● **TASK INSTRUCTIONS**: Filter the records below and copy every line containing the word "astype".

● **THE INPUT**:
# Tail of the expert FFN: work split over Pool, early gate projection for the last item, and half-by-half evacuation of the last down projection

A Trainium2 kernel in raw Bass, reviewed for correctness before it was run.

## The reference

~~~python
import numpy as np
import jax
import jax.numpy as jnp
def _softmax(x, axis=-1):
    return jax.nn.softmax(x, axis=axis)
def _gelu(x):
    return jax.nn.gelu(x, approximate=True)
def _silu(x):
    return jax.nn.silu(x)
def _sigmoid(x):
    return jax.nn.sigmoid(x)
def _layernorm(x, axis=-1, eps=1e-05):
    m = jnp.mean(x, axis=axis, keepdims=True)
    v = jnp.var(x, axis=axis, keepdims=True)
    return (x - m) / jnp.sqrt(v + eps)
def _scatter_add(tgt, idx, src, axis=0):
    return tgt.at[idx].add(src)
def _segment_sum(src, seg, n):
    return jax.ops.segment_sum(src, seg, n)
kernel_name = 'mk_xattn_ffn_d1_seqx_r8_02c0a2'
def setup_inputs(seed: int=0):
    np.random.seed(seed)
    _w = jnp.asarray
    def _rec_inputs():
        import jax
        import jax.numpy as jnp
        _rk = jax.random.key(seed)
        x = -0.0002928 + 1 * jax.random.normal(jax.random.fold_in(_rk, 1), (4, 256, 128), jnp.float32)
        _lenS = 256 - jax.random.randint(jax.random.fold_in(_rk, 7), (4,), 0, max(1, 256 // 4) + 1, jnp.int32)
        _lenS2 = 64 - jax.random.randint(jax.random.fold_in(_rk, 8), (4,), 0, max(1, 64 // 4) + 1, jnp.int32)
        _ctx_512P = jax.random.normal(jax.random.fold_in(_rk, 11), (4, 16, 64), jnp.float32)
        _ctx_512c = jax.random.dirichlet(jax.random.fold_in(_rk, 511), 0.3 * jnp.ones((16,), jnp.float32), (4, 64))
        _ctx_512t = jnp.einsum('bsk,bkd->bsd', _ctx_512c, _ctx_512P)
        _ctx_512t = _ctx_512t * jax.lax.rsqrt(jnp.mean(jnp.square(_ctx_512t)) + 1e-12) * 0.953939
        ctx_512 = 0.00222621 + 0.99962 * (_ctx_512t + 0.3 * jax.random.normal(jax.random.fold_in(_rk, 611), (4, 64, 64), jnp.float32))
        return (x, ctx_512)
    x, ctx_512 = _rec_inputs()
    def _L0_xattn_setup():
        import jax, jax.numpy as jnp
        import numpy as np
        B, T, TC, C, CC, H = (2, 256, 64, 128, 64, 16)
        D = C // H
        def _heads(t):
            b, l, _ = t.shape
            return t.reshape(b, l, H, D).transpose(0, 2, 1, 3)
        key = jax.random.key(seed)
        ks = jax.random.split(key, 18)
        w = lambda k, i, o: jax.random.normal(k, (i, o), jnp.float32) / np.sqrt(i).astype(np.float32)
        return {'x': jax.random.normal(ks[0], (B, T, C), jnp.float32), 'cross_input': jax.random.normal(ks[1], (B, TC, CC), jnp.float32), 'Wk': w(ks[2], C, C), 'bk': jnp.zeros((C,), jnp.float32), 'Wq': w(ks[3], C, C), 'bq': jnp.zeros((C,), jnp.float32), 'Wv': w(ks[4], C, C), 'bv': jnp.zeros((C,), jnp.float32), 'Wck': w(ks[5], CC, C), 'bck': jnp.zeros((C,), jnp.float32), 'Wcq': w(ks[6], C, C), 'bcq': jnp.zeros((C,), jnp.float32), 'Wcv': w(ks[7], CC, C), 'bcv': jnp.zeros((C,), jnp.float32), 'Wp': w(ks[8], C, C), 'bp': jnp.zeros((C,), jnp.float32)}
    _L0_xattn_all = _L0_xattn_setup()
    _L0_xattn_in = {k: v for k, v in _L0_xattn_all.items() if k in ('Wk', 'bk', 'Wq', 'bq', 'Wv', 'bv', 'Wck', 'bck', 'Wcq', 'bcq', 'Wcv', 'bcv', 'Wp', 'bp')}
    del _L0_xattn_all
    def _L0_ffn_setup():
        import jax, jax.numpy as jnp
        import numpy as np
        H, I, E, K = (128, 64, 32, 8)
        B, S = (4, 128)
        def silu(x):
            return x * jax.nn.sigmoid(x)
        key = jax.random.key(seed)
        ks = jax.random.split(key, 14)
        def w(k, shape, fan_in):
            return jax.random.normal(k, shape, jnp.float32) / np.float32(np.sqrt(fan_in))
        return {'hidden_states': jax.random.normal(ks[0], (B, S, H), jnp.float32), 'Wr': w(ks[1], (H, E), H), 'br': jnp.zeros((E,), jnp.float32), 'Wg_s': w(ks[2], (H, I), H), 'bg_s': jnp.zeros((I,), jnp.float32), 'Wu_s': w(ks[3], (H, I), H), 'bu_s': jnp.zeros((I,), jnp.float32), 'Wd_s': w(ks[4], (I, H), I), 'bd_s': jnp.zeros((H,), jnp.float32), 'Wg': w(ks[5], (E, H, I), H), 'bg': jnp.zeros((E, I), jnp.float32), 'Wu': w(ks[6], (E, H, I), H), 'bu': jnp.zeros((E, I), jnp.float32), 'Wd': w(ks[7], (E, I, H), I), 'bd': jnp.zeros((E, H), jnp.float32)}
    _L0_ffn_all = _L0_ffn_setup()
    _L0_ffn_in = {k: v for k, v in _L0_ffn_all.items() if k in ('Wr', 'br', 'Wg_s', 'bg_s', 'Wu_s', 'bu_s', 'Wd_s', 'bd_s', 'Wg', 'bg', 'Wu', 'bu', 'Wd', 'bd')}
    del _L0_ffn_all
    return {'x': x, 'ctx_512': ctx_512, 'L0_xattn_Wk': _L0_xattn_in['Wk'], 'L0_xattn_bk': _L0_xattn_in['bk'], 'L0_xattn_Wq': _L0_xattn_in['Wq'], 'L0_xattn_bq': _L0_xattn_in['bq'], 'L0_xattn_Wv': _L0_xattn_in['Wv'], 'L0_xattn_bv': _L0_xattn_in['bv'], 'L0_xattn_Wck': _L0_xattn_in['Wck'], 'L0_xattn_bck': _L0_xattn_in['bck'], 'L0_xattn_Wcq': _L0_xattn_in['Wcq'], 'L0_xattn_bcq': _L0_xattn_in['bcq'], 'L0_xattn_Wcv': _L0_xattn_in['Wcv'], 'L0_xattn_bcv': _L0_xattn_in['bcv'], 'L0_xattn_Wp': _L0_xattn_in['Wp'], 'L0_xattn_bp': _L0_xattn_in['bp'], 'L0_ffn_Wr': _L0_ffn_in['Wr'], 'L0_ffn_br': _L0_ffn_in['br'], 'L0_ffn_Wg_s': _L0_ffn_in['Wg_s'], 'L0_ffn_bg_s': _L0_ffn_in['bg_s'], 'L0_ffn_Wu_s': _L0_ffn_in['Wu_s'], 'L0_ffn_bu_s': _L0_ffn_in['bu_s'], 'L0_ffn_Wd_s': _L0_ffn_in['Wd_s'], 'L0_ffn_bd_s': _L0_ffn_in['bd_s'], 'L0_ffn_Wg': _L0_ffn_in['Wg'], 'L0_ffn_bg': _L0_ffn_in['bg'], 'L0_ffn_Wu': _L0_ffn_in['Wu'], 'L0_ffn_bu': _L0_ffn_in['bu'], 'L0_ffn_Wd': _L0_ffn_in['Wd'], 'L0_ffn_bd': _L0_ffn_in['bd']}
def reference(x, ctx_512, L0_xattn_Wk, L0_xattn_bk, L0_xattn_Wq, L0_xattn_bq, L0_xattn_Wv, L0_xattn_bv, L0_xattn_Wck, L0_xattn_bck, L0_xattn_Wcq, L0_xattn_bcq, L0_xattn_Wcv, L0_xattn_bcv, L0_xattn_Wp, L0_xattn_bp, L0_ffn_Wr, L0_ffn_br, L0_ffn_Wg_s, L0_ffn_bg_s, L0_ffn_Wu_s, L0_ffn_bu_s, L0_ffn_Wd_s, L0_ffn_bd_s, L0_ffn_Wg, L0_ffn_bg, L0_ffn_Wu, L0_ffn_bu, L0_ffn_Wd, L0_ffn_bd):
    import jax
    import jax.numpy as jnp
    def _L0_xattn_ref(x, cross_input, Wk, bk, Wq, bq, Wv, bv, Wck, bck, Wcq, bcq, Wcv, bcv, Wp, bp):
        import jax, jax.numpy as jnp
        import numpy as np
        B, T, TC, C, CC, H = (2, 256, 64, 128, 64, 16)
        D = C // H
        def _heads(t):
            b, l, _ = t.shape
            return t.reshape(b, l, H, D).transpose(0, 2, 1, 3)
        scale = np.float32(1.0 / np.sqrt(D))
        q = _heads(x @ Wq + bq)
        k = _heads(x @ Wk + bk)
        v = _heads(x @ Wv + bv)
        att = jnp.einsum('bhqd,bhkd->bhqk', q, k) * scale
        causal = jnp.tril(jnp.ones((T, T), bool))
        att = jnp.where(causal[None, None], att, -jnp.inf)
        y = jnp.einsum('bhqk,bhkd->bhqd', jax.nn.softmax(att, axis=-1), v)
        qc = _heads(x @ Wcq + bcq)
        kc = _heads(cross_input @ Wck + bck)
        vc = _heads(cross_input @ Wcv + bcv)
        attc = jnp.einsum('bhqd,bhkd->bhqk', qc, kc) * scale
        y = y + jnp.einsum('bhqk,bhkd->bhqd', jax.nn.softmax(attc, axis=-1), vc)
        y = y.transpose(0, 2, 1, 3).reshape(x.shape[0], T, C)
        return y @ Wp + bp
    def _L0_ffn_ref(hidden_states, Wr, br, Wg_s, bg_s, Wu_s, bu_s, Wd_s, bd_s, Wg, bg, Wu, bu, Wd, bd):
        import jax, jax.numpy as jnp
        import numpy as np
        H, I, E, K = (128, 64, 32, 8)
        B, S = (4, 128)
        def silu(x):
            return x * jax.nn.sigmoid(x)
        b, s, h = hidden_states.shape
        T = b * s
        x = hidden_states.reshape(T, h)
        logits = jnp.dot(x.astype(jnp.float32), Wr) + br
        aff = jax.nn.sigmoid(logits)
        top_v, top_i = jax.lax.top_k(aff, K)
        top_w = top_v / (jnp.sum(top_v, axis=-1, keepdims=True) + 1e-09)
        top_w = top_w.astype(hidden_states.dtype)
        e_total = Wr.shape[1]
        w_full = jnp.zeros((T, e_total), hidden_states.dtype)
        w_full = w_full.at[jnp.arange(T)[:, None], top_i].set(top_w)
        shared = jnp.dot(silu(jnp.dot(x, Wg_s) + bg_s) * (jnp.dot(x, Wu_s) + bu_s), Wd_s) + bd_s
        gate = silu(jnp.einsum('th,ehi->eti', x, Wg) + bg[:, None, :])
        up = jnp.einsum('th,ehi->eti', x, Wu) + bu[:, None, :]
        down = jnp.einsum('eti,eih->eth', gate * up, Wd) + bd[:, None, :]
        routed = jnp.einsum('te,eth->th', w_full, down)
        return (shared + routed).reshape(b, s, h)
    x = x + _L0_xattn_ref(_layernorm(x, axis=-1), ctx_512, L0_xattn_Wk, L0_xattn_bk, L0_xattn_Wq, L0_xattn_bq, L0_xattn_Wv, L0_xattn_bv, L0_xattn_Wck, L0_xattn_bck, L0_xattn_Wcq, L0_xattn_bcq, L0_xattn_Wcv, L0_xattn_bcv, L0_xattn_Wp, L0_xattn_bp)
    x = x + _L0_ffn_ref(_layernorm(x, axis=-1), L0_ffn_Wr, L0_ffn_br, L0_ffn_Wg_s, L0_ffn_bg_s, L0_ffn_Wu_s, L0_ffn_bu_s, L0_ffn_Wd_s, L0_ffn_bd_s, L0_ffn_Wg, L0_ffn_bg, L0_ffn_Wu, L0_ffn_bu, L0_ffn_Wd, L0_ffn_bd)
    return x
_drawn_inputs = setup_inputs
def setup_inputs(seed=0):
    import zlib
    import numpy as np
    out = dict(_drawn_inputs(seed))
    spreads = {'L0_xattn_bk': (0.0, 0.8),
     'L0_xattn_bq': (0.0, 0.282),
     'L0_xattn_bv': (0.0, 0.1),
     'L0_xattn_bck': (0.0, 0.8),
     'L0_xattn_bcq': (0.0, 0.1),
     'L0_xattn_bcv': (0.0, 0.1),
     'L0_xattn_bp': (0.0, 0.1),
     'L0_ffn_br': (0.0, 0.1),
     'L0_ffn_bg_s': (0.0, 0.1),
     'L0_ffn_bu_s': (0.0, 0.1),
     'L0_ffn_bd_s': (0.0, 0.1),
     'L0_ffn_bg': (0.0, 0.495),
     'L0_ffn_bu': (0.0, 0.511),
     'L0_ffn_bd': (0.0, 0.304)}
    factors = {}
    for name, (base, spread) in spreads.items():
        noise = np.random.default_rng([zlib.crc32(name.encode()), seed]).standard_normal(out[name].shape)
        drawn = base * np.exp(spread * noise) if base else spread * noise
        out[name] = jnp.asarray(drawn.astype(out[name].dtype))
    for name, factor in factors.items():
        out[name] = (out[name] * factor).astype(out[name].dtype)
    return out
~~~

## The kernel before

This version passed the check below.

● **OUTPUT FOR THIS EXERCISE**:
        w = lambda k, i, o: jax.random.normal(k, (i, o), jnp.float32) / np.sqrt(i).astype(np.float32)
        logits = jnp.dot(x.astype(jnp.float32), Wr) + br
        top_w = top_w.astype(hidden_states.dtype)
        out[name] = jnp.asarray(drawn.astype(out[name].dtype))
        out[name] = (out[name] * factor).astype(out[name].dtype)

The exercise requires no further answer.